Tuesday, June 8th, 2010
Artist’s rendering of Thunder Mesa, circa 1969

No, this isn’t a big article about Western River Expedition. I’m not yet ready to make that rite of passage that every Disney blog eventually must face. It’s been something I’ve wanted to do since day one, but I just haven’t had that breakthrough of research yet to make it any more than a rewrite of articles posted elsewhere.

Instead, I was going through some documents and cleaning up some artwork and just came across this rendering – an image very familiar to most retro Disney fans. Thunder Mesa and the Western River Expedition has become, over the years, something both legendary and symbolic for fans.
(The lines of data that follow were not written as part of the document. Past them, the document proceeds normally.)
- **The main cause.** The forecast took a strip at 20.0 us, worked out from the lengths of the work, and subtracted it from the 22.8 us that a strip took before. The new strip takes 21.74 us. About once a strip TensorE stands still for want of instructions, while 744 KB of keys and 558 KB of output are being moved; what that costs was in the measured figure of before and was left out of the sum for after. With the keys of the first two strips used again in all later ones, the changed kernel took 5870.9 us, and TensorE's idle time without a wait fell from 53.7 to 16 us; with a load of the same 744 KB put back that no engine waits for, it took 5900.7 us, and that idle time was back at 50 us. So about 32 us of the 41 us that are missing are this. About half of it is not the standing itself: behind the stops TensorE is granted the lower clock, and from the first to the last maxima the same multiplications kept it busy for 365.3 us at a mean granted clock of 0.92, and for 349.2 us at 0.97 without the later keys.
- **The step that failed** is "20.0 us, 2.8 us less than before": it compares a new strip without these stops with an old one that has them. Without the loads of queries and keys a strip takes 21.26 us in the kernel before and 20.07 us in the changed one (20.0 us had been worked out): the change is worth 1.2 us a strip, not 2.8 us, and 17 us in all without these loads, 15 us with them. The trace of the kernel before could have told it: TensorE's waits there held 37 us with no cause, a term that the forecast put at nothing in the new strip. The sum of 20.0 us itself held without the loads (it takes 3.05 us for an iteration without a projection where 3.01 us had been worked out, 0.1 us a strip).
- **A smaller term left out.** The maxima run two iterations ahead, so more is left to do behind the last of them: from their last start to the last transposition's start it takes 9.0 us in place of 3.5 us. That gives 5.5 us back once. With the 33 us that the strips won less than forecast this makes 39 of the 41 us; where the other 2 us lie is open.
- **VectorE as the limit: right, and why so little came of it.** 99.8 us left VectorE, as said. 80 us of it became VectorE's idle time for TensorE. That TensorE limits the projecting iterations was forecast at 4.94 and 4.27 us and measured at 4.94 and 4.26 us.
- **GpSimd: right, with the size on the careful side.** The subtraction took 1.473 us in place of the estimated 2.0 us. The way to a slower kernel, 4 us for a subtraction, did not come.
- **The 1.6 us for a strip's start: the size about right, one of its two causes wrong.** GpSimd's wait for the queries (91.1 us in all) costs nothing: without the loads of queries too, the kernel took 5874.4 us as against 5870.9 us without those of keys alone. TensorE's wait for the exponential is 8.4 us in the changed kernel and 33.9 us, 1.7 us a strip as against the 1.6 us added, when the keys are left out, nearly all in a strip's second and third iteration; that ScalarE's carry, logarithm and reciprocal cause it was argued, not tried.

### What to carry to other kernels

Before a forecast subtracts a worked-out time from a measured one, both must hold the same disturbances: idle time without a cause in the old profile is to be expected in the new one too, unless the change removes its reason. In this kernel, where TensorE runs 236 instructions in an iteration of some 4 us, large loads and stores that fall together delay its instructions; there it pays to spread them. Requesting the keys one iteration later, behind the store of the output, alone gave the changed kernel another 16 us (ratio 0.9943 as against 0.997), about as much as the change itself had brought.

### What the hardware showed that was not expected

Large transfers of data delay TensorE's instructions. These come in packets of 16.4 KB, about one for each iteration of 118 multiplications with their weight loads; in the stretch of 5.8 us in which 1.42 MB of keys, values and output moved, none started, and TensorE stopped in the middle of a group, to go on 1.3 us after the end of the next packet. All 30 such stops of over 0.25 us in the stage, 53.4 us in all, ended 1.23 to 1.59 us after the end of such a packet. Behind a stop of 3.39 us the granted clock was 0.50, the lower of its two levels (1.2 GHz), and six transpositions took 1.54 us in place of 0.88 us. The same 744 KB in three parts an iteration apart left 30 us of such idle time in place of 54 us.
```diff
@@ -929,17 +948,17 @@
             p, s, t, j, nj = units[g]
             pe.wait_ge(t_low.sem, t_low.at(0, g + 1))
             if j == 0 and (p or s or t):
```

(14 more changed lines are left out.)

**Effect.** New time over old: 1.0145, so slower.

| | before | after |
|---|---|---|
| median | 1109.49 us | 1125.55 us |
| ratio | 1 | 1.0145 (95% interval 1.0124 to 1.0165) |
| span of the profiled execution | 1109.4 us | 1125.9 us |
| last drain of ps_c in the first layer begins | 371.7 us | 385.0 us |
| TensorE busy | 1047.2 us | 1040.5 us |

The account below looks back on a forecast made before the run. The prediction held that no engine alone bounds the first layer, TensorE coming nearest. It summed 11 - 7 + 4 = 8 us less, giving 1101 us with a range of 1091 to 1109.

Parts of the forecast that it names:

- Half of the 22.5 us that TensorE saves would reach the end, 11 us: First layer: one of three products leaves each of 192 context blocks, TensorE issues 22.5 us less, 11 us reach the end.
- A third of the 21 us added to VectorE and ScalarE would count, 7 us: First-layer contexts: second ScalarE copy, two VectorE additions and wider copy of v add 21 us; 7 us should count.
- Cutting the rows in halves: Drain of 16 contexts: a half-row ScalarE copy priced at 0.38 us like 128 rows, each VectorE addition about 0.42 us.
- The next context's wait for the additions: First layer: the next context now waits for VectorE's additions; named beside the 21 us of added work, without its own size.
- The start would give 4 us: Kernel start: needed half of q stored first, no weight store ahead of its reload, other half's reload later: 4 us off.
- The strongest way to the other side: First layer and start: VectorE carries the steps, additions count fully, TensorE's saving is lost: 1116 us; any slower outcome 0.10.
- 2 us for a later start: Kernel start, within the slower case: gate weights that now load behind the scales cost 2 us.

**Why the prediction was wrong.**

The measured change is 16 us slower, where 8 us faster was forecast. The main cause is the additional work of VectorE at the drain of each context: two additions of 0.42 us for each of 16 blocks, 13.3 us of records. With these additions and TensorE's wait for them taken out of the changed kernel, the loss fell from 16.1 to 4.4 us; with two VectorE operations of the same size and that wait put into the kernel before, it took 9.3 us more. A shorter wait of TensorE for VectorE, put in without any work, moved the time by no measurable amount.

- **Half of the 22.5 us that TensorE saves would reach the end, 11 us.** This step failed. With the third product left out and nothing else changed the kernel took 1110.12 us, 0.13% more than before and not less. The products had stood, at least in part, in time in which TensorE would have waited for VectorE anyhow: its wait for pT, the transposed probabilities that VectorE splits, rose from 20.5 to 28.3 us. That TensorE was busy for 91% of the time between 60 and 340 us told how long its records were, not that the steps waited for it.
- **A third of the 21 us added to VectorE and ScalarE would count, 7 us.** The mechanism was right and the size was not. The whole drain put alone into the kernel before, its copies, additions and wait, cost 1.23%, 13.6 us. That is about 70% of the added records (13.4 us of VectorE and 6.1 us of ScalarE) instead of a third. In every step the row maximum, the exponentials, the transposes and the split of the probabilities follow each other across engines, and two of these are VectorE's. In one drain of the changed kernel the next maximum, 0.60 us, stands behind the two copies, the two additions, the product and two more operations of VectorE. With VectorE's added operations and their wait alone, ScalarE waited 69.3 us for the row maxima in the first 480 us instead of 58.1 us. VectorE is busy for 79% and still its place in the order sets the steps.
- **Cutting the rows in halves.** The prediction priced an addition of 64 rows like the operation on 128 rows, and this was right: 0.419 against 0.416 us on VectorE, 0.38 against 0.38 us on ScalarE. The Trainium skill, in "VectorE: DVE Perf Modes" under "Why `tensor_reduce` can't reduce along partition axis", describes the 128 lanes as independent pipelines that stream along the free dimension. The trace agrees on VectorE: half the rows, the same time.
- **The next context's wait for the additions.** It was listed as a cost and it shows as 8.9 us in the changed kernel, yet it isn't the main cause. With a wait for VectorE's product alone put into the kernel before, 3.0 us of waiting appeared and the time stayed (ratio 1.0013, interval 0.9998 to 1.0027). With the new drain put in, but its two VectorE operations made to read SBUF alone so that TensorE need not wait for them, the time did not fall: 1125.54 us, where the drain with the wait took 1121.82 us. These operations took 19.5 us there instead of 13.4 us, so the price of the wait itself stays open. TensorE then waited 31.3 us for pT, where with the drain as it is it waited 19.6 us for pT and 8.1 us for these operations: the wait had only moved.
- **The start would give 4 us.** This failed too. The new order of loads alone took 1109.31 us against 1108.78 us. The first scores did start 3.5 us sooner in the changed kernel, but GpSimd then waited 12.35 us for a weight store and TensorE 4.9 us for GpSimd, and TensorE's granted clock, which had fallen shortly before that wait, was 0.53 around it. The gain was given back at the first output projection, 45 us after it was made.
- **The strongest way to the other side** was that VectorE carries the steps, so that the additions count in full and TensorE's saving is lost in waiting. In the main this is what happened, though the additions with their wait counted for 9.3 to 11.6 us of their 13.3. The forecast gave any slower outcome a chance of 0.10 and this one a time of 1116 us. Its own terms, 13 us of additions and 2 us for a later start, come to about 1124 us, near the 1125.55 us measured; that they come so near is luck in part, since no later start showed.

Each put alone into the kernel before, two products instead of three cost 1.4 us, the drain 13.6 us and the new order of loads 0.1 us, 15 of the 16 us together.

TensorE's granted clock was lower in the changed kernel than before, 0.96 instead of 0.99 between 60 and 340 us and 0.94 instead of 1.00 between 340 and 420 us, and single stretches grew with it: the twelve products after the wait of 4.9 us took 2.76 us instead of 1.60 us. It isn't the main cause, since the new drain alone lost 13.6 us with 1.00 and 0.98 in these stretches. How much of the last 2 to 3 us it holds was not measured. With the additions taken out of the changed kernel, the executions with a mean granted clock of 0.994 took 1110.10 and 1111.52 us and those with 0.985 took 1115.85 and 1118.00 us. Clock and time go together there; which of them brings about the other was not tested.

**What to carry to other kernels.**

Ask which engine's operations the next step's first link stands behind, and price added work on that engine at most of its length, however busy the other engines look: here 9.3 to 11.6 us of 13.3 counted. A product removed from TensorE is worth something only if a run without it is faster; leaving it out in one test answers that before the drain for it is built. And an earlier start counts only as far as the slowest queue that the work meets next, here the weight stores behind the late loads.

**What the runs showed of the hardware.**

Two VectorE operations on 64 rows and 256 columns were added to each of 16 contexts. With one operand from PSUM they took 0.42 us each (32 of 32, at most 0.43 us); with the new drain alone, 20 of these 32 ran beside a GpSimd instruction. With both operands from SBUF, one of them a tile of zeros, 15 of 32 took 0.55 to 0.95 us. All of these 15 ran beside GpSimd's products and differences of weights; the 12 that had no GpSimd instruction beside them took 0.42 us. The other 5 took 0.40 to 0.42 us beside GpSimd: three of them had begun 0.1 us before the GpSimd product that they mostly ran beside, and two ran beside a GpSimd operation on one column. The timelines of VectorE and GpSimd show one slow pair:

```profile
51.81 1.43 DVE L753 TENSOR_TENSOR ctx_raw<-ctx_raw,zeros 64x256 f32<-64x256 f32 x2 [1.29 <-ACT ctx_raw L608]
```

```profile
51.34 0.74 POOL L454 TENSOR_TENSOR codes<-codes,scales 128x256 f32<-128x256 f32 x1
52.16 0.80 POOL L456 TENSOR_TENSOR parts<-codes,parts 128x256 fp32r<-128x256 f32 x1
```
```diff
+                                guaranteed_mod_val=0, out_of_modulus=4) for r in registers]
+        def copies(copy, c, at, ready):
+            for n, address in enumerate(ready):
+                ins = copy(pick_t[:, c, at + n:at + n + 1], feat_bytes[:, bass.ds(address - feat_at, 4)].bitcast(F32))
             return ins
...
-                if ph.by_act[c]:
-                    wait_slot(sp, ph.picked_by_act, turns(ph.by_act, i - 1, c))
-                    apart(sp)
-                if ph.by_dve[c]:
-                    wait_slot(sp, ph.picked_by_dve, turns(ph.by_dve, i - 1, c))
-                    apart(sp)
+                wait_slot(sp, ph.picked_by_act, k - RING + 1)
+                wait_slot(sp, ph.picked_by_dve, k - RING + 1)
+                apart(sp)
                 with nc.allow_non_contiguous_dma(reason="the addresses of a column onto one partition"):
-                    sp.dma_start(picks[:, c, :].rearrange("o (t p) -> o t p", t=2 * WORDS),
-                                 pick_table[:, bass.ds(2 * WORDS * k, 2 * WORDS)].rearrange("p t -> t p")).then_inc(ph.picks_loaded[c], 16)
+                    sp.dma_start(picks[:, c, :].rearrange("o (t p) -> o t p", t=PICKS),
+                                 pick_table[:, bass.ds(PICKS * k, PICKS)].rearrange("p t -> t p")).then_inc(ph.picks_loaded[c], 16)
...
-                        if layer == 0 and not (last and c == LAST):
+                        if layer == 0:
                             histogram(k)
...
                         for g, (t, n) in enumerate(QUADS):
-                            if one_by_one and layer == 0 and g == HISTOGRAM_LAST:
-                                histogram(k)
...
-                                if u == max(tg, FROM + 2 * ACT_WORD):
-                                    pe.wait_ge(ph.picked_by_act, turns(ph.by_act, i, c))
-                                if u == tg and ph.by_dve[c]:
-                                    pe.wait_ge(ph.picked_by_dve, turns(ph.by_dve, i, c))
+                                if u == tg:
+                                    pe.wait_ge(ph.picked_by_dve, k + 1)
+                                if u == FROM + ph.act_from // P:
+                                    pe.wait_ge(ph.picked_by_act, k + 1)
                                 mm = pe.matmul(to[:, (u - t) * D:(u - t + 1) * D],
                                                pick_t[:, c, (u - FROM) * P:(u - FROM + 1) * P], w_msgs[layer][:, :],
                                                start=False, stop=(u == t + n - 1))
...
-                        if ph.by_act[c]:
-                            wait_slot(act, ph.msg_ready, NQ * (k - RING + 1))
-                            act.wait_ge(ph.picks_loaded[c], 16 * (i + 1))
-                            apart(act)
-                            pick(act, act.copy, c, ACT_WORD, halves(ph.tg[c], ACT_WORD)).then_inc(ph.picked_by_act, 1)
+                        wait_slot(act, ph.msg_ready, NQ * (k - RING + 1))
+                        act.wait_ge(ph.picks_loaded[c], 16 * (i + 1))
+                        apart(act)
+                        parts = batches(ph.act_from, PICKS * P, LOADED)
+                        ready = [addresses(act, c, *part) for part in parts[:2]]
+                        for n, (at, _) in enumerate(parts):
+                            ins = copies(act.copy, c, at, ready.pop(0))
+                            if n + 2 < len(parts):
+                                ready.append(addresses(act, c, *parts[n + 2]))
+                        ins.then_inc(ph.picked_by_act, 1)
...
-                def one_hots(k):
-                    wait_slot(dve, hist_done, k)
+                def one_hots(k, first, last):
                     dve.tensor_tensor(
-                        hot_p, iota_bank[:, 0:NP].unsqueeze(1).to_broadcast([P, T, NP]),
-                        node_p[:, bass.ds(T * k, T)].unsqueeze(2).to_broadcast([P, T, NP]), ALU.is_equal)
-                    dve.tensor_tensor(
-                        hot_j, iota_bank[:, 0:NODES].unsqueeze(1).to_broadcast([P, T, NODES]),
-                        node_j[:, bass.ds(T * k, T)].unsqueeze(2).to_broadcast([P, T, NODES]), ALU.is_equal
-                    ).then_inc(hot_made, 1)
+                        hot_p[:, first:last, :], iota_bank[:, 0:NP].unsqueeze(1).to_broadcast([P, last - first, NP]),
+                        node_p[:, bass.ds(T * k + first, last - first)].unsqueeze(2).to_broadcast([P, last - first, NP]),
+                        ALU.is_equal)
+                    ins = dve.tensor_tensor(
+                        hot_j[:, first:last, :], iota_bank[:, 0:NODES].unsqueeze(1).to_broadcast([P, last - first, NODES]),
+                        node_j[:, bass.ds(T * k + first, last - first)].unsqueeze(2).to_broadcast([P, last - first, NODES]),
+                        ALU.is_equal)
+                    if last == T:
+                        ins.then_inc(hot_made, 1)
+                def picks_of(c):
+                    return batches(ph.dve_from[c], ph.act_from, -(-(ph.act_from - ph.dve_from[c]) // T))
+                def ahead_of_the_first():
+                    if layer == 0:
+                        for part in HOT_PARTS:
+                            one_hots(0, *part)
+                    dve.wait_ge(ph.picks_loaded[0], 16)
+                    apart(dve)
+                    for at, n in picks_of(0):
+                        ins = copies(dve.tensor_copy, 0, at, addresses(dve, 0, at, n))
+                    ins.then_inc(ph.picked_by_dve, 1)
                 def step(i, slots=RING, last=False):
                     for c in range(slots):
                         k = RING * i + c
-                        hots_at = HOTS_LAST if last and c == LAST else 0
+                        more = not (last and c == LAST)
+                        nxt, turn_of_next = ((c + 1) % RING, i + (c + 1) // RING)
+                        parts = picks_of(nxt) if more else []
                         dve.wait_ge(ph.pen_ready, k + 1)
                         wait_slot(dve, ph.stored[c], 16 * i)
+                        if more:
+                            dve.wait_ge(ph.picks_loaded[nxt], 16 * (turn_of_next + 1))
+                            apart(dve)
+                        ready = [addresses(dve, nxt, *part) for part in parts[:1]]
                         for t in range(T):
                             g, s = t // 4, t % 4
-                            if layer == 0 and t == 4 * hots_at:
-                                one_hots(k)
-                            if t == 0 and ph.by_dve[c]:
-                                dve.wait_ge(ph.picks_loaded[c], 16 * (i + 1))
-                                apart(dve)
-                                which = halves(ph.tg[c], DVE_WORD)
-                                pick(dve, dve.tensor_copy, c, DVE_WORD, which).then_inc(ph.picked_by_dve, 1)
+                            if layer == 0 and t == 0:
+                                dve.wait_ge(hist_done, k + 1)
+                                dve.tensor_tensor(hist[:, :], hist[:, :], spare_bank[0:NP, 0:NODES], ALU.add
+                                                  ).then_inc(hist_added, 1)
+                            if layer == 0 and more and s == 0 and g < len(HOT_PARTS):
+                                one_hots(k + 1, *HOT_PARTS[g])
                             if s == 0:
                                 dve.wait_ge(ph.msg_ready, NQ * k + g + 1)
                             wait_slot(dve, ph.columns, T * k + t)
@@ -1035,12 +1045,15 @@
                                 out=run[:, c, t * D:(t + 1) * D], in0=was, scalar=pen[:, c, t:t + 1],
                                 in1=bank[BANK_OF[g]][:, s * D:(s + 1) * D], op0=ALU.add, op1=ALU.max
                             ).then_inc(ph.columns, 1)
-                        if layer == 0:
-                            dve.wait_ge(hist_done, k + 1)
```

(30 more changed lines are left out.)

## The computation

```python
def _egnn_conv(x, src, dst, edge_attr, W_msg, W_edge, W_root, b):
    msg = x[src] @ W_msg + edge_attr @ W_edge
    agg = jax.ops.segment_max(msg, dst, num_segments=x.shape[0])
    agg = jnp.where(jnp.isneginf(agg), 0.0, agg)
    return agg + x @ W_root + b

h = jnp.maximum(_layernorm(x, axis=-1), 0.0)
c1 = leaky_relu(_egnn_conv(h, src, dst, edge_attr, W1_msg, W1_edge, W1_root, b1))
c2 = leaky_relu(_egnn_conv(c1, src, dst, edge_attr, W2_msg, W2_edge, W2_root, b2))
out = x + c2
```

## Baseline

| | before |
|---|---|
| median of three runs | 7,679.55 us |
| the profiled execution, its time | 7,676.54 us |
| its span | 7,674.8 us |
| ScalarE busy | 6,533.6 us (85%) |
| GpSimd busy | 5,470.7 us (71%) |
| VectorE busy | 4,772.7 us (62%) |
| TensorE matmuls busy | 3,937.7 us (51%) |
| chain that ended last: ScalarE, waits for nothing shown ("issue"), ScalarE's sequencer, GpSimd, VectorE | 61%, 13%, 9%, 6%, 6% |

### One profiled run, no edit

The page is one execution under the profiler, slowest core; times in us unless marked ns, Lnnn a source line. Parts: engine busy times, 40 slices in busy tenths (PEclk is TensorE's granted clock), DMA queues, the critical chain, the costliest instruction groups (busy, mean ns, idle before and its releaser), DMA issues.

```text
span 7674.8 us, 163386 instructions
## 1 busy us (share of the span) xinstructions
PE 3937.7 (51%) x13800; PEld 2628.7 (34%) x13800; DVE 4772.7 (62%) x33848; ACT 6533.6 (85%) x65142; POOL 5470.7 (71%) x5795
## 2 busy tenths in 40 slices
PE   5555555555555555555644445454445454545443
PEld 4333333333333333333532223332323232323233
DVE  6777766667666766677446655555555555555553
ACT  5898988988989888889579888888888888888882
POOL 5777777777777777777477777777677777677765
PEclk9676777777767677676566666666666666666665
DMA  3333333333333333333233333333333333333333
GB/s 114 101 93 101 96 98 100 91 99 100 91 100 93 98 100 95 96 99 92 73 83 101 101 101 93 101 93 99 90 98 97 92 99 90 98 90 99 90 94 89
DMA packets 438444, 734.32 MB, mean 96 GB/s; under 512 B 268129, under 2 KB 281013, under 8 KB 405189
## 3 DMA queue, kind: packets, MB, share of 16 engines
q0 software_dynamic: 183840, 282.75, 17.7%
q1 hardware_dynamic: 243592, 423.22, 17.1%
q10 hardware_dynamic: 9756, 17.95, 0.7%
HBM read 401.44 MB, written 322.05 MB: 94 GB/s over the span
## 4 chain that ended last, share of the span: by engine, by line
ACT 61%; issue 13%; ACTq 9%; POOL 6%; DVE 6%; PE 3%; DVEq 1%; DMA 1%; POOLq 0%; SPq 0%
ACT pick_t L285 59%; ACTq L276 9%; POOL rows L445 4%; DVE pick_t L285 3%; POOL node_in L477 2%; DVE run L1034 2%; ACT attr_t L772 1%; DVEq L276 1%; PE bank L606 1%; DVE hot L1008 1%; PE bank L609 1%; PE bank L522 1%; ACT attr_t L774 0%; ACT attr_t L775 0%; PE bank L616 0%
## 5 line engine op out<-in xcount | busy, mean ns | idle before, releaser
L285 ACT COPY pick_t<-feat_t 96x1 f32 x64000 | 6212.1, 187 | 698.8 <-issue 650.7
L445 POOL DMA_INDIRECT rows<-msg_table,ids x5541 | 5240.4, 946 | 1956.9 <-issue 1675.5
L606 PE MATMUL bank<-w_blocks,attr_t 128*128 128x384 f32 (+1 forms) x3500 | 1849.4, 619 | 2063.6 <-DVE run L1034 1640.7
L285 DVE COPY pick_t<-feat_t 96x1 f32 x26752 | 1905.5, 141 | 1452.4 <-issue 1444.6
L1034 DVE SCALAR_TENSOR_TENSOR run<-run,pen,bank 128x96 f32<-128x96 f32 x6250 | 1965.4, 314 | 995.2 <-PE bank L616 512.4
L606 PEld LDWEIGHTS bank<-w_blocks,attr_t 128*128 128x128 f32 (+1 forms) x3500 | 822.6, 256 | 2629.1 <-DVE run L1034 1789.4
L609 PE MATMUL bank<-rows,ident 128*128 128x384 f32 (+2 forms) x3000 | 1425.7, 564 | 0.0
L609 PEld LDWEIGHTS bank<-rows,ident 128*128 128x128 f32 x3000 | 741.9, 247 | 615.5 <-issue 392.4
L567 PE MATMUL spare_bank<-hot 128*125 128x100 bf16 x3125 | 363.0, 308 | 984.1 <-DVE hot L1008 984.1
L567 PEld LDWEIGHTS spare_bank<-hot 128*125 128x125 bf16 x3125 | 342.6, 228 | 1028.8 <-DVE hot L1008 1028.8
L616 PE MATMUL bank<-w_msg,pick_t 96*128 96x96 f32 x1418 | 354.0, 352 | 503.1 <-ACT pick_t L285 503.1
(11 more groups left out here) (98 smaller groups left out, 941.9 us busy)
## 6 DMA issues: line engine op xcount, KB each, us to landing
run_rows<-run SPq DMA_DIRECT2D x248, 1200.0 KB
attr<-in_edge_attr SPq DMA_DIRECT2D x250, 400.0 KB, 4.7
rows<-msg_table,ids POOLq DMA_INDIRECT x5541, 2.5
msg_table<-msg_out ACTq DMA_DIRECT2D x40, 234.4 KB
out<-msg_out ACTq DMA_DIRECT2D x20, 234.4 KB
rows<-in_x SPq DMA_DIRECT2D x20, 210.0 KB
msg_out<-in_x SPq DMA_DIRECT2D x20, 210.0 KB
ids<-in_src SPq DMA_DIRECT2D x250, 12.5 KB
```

It’s the one that got away – the magnum opus of several legendary imagineers that would pick up where Pirates of the Caribbean and the Haunted Mansion left off. And, as of about 1973, there was little to no chance that we’d ever see it become a reality.

But looking at this image filling my monitor, I forgot about the attraction as a bit of history or a mystery to be researched, and just thought of what it would really be like if it were real. Go ahead – click and open up the large image, let it fill your screen, and think… that could be real. Like, really real. Let it fill your field of view. It’s a vista just as if you were standing on the Rivers of America. It could be real, regardless of what later naysayers and revisionists (coughMartySklarcough) would tell you. Sure, it’s huge – but so is Mount Prometheus in Tokyo.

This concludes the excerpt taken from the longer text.